Какое-то время было тихо.
– Как ты делаешь ногу? – спросила Шуркина жена.
– Я ее вымачиваю в лимоне.
– А я в уксусе.
– Уксус это не то. Уксус – химия.
– Я понимаю диких зверей, – сказал Эдик, обгладывая кость. – Я иногда жалею, что у меня язык не такой, как у волка.
– А какой язык у волка?
– Вроде напильника. Вы когда-нибудь видели, как он полирует кости?
Все отвлеклись от тарелок и попробовали представить себе то, о чем говорил Эдик.
– А у Рудика есть семья? – спросила некрасивая подруга.
– Жена.
– Бедная…
– Бедный Рудик.
– Ему уже все равно.
– Давайте выпьем.
Все выпили и потянулись к грибам, и семь вилок встретились на одной ограниченной территории.
Красивый певец в телевизионном экране пел песню о неудачной любви. Певец ассоциировался с героем песни, и всем казалось, что он поет про себя.
– Давайте потанцуем! – вздохнула некрасивая подруга.

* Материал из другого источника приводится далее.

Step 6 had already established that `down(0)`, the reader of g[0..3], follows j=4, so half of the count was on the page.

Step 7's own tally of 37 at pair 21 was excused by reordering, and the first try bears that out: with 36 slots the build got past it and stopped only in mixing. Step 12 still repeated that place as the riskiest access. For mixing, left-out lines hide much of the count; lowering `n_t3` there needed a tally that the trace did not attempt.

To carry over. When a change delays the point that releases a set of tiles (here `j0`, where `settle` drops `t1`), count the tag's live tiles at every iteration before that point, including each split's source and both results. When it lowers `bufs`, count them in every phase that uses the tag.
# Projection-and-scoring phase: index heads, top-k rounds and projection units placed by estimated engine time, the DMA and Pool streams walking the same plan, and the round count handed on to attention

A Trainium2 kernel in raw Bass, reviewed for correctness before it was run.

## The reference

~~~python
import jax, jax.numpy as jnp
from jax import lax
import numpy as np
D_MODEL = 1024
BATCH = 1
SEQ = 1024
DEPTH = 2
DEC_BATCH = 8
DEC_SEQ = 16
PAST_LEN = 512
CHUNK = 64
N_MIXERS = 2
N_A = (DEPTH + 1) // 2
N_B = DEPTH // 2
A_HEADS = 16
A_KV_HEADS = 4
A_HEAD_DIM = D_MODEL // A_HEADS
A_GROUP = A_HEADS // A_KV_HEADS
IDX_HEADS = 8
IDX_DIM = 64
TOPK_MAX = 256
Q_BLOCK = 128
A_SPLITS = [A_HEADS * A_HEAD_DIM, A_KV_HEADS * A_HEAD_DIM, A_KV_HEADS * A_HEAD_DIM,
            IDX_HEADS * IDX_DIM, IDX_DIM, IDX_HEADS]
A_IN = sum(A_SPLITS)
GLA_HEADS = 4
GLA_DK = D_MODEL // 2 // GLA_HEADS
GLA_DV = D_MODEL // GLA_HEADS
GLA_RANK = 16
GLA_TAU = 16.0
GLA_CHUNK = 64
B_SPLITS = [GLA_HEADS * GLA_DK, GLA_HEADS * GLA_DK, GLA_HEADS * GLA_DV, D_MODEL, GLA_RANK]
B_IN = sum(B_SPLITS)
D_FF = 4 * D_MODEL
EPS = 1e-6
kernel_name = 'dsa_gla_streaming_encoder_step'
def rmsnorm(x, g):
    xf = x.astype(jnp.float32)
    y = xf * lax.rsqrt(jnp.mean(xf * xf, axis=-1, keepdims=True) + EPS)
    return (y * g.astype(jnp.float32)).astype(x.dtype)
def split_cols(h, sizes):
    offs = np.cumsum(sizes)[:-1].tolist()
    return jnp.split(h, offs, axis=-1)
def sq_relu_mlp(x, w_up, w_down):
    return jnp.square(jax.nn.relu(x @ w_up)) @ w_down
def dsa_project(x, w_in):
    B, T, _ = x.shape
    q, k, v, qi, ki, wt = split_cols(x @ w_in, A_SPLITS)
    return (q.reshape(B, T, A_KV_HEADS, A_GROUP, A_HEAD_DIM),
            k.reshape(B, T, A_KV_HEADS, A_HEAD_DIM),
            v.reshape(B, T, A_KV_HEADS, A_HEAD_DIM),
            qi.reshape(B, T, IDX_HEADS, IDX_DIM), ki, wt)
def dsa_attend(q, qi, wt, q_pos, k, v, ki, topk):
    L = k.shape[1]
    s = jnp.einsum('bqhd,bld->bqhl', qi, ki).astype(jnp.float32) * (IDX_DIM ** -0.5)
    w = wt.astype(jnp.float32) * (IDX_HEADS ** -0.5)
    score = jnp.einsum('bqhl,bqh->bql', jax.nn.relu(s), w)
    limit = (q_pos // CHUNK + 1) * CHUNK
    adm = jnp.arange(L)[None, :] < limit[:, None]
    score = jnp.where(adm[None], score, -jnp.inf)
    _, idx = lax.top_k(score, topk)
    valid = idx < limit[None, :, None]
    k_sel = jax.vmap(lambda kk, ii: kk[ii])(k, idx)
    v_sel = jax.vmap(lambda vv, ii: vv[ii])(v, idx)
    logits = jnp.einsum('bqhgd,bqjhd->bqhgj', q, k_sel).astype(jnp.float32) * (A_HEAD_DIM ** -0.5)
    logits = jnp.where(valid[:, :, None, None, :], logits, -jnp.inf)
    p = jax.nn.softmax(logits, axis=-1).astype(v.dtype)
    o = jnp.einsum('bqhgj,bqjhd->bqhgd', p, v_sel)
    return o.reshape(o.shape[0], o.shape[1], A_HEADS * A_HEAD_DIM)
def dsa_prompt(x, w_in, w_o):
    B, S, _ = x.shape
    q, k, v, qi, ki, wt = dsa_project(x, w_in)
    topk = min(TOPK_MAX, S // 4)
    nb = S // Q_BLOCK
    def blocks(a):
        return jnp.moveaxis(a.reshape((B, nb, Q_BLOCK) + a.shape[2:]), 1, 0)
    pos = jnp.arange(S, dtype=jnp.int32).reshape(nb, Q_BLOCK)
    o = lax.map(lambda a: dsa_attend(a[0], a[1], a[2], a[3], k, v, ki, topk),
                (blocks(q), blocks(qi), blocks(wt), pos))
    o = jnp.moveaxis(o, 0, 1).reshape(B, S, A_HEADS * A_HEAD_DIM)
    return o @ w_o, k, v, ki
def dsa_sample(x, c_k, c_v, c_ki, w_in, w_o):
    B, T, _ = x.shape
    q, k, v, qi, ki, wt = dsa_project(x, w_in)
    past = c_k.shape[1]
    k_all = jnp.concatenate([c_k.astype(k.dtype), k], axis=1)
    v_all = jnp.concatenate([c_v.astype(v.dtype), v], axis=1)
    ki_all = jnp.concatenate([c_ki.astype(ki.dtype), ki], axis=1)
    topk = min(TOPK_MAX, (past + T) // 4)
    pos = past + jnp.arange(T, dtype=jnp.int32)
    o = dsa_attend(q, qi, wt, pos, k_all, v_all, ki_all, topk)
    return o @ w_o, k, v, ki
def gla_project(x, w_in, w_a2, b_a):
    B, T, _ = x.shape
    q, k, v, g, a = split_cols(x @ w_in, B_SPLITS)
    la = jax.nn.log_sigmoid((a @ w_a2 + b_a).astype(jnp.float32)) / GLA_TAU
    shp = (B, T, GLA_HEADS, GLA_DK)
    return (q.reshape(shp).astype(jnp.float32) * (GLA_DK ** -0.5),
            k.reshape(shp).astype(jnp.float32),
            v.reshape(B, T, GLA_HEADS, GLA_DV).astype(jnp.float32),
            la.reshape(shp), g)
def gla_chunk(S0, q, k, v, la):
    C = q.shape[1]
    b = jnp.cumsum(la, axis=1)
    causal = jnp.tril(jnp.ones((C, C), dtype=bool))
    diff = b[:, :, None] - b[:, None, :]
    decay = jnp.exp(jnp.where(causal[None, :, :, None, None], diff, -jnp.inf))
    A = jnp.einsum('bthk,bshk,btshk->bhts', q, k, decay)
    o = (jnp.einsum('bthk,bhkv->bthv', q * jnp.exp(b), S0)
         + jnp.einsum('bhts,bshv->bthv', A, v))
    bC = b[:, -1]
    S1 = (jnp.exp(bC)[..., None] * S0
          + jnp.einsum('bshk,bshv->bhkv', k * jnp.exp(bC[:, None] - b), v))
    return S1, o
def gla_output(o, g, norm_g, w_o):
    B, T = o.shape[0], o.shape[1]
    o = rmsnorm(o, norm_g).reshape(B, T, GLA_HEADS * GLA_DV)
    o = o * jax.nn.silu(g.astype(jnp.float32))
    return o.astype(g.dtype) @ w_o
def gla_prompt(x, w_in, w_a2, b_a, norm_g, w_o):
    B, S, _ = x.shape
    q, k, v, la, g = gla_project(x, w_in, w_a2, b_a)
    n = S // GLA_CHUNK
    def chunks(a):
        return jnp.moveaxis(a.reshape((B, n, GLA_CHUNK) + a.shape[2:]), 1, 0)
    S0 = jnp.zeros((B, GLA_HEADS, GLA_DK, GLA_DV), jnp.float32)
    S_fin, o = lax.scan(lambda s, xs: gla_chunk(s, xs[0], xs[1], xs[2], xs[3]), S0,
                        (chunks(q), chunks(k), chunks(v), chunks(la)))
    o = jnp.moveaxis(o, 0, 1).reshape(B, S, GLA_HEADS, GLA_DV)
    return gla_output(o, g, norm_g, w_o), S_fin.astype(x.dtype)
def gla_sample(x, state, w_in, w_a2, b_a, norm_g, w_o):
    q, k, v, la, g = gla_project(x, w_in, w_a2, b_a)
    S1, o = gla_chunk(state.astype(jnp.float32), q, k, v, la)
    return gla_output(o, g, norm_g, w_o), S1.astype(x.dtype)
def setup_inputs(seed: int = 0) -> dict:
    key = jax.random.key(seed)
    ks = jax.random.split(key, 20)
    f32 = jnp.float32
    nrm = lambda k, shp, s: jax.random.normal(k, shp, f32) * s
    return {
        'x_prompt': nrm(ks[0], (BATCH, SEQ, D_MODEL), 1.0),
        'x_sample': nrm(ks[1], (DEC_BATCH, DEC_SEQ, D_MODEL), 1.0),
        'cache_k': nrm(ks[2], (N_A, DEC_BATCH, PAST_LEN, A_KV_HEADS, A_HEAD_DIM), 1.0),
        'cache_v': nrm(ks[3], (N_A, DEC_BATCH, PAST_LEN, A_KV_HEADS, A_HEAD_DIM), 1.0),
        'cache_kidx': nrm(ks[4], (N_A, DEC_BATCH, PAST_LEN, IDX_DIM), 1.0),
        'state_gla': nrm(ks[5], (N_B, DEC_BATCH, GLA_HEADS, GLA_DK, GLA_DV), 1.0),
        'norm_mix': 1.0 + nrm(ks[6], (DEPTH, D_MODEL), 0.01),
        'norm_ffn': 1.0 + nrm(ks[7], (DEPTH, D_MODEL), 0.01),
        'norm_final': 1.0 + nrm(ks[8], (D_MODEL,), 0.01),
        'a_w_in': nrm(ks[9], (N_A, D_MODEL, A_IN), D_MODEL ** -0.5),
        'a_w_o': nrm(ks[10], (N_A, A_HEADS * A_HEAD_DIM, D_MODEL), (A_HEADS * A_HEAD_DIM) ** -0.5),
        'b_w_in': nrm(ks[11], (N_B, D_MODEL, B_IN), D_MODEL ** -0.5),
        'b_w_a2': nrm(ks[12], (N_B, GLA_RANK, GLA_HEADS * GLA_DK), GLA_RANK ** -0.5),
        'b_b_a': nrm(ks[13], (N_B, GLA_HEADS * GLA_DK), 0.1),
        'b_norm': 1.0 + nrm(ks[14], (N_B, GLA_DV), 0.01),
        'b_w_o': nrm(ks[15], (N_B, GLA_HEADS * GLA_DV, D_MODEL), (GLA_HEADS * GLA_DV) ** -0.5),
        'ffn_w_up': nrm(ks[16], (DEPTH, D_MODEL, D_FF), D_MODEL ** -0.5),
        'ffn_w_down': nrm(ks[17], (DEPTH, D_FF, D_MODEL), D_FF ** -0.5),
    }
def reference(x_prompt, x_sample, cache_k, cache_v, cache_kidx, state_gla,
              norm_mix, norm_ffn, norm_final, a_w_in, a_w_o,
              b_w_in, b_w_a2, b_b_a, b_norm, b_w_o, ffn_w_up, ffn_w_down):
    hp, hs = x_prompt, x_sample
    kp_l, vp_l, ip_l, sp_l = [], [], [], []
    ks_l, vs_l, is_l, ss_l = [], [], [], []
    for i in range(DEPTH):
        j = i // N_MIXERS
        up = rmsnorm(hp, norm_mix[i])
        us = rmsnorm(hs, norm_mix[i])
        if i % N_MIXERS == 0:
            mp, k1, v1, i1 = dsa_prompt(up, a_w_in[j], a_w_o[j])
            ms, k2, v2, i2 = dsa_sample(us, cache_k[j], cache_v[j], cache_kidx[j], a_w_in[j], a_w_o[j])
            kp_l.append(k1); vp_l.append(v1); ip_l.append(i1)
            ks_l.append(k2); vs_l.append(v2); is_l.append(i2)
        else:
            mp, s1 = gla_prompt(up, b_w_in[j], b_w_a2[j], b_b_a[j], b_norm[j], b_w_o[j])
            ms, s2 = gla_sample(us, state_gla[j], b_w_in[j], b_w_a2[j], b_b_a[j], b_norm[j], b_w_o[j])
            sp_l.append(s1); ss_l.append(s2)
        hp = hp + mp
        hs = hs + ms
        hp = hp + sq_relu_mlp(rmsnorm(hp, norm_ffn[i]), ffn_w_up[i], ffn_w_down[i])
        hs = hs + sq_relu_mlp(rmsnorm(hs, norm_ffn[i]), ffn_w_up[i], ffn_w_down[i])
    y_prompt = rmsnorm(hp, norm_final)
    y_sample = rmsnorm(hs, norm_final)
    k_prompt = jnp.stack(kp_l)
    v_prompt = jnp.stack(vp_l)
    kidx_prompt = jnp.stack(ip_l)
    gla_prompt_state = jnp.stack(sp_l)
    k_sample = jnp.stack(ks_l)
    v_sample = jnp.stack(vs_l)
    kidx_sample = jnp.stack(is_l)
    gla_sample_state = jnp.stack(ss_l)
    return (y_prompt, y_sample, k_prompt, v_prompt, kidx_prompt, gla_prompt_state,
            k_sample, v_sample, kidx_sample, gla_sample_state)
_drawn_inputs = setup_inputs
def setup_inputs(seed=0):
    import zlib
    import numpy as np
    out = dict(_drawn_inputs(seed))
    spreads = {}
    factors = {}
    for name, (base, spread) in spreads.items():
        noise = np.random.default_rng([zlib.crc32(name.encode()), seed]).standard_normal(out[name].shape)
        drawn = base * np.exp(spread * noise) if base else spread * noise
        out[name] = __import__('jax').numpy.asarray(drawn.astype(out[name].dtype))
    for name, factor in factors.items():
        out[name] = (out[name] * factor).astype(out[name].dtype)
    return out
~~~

Все встали из-за стола и перешли в другую комнату, где на кушетке сидел с телефоном голодный и трезвый Шурка.
Включили магнитофон.
– Я ничего не слышу, – пожаловался Шурка.
– Иди в коридор.
Шурка встал и, волоча за собой шнур, отправился в коридор.
Танец «Донна Анна» был индивидуально-коллективный. В центре круга плясал один человек. Солист. А остальные, взявшись за руки, двигались, медленно потряхивая ногами и плечами, как гуцулы. Потом солист целовал одного из «гуцулов», и они менялись местами.
В кругу с удовольствием плясала некрасивая подруга, и все вдруг увидели, что полнота – это очаровательный недостаток, переходящий в достоинство.
Некрасивая подруга остановилась против малознакомого гостя и поцеловала его, возможно, за то, что он был малознаком и никого не успел разочаровать. Малознакомый гость выскочил в круг. Он оказался почему-то без ботинок, в одних носках. Стал топтаться на одном месте, будто мял виноград. Потом перестал перебирать ногами, застыл, распахнул руки, закинув голову, но все равно было видно, что он танцует.